Content note: discussion of self-harm/depression/loss
By Nadia Singh
My favourite TV shows are still cartoons. I ask for hot chocolate whenever someone offers me tea or coffee. I had to bring a Corgi plushie to nearly every lecture and supervision in my second year for moral support. I choose my favourite Pokémon based on how cute they are instead of their battle stats. I still like to think that the moon is following me when I’m on a long drive at night.
Since experiencing an unexpected loss aged 17 whilst suffering from depression, I’ve felt sort of ‘stuck’ at that age, so it’s easy to feel left behind compared to my peers.
It seems as though people my age are growing and transitioning seamlessly into adulthood, whilst I’m spending each year of my life recovering from the previous one.
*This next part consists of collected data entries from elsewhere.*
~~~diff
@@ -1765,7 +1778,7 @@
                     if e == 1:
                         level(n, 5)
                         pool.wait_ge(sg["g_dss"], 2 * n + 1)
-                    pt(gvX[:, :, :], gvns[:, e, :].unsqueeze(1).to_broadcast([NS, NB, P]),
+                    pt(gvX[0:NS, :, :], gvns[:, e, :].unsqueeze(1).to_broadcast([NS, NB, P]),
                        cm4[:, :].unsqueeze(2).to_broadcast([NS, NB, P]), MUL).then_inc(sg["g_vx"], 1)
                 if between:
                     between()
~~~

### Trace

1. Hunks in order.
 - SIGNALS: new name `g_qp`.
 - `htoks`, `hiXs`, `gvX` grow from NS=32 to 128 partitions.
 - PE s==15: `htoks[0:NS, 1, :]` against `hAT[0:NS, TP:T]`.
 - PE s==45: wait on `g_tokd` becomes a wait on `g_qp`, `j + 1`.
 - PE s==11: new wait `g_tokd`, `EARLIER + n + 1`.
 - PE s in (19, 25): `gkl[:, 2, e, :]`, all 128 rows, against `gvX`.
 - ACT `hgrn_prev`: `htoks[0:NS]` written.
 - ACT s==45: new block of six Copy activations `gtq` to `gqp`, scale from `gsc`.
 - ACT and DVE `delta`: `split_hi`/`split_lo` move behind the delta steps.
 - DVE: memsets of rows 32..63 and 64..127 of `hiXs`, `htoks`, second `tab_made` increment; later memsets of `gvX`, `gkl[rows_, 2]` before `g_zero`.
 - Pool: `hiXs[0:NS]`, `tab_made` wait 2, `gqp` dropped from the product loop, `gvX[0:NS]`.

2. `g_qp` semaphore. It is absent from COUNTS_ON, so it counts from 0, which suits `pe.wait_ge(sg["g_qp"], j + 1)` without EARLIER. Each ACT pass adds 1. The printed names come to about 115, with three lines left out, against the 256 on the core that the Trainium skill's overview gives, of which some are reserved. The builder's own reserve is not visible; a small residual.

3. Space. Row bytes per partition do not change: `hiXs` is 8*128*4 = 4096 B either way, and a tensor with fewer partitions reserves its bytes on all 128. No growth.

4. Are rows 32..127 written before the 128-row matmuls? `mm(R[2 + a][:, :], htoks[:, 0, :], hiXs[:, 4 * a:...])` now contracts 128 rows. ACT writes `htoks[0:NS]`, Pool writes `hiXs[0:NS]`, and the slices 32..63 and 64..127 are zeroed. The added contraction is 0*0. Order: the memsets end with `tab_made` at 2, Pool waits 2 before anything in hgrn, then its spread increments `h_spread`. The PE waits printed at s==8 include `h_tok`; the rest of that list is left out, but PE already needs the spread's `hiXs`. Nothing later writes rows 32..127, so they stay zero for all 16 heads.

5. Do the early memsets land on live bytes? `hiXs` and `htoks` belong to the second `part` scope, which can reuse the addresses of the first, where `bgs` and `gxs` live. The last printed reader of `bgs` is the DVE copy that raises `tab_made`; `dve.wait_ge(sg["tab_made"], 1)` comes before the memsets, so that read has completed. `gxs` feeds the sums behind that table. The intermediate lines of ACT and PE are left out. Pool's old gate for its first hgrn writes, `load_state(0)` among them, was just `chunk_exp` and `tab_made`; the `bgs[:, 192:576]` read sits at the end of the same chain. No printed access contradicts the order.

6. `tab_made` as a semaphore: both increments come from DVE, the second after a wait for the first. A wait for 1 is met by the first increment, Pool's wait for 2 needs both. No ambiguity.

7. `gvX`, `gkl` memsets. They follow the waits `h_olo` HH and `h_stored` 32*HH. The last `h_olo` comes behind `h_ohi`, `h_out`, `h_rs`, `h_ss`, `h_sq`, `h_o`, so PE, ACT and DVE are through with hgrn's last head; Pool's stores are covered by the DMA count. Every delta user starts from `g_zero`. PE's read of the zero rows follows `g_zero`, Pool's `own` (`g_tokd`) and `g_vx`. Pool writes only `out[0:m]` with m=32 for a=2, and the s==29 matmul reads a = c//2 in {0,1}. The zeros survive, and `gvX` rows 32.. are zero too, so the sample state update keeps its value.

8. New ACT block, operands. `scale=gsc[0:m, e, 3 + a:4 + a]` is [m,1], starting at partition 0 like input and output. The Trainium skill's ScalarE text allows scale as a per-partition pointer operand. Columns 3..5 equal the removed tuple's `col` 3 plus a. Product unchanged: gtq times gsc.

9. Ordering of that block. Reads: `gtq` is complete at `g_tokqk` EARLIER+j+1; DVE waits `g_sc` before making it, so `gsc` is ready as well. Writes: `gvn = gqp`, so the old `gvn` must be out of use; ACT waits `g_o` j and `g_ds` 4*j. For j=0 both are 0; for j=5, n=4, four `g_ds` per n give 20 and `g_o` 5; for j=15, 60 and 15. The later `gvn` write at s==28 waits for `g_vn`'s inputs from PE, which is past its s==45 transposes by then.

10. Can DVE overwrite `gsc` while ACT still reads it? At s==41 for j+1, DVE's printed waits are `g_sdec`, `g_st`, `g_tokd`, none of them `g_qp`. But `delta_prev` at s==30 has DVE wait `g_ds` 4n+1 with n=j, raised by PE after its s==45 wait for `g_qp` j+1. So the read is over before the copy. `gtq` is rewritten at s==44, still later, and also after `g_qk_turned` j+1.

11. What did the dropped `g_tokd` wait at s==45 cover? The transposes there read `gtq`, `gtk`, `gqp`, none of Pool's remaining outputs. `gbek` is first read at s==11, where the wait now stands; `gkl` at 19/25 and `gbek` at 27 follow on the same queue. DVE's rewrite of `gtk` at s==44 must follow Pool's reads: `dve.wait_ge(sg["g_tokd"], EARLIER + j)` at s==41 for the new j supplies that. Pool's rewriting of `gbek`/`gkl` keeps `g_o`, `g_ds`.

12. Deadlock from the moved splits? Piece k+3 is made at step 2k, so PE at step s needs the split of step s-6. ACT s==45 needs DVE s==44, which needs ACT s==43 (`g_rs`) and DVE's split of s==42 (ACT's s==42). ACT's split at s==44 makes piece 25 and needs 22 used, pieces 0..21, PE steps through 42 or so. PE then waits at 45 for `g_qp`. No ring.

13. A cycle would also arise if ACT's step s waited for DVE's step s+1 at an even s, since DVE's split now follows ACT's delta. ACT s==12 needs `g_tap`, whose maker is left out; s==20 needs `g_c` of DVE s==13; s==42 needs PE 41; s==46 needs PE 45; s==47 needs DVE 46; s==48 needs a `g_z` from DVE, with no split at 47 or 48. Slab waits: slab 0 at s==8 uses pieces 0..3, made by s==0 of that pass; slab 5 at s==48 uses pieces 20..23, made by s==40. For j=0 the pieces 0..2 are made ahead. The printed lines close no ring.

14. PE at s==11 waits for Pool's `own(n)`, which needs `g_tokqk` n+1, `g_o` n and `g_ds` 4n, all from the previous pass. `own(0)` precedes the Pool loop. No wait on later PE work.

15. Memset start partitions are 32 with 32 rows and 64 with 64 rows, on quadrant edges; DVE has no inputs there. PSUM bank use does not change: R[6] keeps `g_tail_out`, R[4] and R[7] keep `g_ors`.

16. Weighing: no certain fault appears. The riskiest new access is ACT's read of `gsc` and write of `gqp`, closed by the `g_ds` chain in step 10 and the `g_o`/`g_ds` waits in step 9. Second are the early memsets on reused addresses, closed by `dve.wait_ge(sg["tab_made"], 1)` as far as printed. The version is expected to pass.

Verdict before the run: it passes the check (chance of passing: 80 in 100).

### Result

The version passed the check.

Instead of planning for my future, I seem to invest most of my energy into processing traumatic events that I didn’t pay enough attention to when I was younger. This term, a good day will be one in which my Mum doesn’t receive a phone call telling her that I’m in hospital.
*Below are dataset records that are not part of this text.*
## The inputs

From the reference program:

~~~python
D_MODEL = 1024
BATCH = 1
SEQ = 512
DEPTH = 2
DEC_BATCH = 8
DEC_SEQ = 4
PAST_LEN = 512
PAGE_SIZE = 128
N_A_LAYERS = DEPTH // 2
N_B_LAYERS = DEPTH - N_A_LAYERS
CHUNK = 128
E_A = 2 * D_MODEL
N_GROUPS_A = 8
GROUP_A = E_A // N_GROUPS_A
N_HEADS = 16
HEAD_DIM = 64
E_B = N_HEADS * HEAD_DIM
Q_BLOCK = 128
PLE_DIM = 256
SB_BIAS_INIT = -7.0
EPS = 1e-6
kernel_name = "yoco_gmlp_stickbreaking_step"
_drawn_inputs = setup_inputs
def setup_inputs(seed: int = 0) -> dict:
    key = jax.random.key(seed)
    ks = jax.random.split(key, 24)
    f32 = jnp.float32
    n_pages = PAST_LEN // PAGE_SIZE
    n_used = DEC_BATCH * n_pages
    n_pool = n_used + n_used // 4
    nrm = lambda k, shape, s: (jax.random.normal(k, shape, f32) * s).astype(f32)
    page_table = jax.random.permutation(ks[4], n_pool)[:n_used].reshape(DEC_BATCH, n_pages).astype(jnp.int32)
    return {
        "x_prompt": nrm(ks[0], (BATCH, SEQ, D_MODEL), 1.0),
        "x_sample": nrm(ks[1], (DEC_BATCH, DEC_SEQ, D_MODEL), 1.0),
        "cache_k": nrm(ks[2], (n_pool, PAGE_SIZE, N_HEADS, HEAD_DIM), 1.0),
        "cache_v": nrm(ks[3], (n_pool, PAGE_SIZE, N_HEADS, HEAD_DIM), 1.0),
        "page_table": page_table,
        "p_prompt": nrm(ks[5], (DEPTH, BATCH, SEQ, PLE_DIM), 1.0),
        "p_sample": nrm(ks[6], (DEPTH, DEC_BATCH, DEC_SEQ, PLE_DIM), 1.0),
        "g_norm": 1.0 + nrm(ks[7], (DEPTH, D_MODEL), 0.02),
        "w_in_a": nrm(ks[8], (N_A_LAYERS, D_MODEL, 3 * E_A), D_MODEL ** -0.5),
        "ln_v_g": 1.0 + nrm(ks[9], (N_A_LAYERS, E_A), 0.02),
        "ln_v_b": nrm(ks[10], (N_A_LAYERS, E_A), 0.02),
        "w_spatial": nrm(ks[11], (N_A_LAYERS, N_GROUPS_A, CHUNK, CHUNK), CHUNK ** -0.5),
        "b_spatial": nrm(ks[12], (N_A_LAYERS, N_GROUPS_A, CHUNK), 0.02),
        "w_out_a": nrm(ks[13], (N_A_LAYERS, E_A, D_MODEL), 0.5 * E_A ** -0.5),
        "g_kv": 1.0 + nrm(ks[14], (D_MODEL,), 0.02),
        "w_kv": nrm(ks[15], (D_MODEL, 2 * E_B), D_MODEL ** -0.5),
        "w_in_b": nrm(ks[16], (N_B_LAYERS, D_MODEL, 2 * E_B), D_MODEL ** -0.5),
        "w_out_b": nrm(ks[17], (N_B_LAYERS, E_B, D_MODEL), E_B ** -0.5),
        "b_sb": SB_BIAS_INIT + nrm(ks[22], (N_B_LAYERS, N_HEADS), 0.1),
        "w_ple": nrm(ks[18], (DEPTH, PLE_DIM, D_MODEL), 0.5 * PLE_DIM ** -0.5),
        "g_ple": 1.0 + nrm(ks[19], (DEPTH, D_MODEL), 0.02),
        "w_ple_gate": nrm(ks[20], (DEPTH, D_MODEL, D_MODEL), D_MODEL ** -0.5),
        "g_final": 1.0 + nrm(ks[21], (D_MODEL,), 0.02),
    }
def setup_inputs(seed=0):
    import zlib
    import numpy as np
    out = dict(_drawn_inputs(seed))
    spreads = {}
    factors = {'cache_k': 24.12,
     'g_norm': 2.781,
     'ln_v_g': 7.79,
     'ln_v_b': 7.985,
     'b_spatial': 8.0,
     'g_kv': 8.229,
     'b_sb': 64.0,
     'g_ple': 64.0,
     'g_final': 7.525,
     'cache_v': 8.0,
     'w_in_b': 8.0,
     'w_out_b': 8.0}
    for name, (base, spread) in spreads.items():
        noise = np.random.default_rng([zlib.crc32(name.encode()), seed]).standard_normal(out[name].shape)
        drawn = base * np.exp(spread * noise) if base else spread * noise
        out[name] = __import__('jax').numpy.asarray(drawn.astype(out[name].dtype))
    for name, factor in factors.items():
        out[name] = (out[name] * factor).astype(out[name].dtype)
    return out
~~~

Currently my only responsibility is to keep all of my blood inside my body.
People should absolutely feel proud of reaching milestones and attaining achievements by which (in today’s soul-crushing capitalist hellscape) we commonly measure growth and success – those are fantastic accomplishments!
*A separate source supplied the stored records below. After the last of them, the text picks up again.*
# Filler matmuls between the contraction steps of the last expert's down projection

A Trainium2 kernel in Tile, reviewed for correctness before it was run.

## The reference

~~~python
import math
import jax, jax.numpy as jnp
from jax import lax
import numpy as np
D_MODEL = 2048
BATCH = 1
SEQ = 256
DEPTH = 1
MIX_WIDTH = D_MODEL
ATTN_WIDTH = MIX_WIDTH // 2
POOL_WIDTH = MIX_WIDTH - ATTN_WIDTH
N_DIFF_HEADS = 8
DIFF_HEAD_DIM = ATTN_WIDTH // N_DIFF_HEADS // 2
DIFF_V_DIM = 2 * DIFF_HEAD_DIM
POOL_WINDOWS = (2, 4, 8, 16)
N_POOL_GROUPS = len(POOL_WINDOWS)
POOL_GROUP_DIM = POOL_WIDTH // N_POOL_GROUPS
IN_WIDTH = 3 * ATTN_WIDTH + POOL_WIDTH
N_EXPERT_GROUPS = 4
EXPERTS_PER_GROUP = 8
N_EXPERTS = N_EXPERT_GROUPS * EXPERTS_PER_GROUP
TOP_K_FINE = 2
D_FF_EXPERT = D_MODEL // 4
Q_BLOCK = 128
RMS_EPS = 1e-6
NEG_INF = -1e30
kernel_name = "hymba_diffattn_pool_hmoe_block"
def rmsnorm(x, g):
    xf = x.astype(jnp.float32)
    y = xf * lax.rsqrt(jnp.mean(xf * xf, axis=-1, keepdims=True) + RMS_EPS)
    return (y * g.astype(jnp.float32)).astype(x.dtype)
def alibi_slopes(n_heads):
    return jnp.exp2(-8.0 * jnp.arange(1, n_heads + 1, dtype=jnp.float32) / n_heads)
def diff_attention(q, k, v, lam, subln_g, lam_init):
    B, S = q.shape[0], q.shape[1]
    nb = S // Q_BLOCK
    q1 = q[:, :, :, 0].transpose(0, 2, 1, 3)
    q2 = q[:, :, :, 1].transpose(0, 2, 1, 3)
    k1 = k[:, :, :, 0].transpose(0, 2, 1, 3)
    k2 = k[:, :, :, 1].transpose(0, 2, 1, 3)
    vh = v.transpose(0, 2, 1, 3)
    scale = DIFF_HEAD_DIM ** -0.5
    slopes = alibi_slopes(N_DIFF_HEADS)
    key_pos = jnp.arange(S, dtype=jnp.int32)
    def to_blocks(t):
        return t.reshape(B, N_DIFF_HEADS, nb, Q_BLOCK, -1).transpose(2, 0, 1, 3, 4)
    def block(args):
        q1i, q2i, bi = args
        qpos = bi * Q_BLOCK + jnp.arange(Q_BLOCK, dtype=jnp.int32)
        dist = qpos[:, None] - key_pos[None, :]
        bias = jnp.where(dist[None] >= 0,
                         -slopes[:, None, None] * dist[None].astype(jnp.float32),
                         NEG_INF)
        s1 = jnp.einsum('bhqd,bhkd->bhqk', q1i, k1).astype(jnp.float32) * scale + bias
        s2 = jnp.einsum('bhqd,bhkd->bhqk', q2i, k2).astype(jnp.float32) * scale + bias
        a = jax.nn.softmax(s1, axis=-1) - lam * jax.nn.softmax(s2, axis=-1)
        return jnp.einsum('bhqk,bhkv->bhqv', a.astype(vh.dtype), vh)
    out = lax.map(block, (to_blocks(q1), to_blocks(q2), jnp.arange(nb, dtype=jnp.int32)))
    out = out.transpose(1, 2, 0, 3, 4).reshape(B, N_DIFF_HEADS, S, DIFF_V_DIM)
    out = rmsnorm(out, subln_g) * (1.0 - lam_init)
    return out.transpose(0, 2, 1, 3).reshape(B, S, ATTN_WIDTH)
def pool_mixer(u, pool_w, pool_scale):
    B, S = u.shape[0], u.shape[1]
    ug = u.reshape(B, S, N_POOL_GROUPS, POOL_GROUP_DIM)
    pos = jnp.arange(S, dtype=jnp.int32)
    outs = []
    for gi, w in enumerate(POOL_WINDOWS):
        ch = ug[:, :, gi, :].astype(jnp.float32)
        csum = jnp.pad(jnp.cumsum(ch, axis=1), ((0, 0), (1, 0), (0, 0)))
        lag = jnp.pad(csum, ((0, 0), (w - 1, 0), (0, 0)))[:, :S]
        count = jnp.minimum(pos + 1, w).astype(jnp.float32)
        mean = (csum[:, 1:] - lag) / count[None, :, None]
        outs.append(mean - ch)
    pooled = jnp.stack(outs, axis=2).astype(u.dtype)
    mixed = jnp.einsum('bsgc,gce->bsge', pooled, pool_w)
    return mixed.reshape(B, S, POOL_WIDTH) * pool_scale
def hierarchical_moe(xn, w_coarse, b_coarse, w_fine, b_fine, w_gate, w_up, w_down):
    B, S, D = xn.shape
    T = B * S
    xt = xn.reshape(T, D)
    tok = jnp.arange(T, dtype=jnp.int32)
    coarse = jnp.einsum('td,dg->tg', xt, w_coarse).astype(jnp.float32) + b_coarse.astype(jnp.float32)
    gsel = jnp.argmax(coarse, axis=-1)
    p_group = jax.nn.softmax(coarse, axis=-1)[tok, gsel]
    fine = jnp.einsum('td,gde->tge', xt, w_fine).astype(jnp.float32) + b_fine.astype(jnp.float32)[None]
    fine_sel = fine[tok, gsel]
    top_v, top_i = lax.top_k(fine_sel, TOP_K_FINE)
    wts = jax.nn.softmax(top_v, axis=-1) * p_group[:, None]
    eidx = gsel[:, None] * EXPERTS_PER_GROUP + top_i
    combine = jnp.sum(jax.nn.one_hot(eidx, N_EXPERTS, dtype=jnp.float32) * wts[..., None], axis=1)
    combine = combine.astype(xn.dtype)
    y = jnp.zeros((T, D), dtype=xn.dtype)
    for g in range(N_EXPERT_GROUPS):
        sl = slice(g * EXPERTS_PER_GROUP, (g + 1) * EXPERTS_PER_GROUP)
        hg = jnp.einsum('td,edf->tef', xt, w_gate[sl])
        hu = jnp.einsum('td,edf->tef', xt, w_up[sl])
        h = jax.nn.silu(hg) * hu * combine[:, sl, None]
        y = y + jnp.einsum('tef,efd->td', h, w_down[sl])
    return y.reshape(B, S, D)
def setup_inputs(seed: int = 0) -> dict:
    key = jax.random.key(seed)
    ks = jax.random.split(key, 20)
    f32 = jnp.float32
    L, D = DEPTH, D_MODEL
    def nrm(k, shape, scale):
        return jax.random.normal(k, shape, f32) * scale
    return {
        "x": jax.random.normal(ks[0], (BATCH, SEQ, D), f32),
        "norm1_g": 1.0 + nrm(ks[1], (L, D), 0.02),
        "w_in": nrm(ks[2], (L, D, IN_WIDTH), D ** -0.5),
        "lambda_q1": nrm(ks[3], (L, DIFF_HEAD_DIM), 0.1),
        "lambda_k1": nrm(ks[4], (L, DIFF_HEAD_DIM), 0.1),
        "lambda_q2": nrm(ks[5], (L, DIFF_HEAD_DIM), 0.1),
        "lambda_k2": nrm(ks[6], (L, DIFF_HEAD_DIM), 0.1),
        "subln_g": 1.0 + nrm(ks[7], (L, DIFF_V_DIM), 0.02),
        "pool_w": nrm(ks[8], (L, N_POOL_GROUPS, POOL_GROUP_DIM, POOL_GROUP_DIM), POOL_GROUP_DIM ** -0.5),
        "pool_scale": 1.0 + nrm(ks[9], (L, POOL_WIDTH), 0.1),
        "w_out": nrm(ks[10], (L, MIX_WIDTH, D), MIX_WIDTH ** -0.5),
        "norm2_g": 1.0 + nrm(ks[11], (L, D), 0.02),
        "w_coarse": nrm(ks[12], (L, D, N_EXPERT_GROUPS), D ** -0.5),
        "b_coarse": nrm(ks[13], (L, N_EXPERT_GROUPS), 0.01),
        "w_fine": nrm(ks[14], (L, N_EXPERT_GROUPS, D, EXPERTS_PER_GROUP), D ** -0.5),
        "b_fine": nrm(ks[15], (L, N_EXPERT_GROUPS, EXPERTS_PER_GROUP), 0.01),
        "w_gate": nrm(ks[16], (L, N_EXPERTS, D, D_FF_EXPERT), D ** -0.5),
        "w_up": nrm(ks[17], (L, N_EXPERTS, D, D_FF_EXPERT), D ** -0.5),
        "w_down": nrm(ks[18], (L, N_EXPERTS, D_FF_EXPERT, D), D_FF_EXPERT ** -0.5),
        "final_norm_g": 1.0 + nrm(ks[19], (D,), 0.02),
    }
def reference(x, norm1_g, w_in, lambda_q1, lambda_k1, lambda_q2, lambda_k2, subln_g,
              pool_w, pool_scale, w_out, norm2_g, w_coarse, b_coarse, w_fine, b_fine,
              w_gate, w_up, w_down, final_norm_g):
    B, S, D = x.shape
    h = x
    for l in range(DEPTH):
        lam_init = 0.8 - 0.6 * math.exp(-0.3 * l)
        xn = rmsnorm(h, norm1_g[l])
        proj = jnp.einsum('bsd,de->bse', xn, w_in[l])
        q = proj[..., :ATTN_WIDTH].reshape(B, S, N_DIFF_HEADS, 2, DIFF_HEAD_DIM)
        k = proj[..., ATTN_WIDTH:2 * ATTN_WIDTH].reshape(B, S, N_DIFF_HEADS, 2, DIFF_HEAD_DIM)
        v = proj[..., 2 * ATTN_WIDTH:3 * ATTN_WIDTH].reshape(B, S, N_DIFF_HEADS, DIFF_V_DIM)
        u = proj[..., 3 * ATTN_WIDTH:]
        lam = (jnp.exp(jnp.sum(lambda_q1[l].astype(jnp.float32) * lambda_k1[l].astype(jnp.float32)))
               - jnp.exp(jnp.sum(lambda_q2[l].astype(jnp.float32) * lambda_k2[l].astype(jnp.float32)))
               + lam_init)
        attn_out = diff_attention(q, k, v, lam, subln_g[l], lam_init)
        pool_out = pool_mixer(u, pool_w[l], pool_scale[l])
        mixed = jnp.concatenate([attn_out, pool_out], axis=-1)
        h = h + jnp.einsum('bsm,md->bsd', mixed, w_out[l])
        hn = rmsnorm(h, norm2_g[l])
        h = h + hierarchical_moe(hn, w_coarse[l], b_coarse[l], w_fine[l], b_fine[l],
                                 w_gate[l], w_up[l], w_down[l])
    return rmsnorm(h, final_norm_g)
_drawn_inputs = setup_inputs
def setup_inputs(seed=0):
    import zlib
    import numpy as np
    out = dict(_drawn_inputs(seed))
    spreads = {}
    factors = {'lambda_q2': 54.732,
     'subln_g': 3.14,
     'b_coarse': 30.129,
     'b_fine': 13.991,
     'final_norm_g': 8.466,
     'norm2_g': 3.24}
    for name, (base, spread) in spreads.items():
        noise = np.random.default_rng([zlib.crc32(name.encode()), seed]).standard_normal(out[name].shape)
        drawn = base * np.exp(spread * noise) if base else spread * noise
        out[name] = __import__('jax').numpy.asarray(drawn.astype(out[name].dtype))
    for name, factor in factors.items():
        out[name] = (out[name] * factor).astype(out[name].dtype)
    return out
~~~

But I also think it’s important to create and recognise alternative milestones or achievements which can indicate these things, however small.
Reaching a certain number of days or months or years without self-harming or wanting to self-harm. Folding your laundry as soon as you take it out of the dryer. Leaving your room for the first time during a depressive episode. Toasting your bread to the optimum level of toastiness. Remembering to drink water.
It feels silly striving for the bare-minimum standard of looking after myself when I’m surrounded by some of the most capable and talented people my age. No one will give you a medal for these small victories, but that doesn’t mean that they aren’t worth celebrating!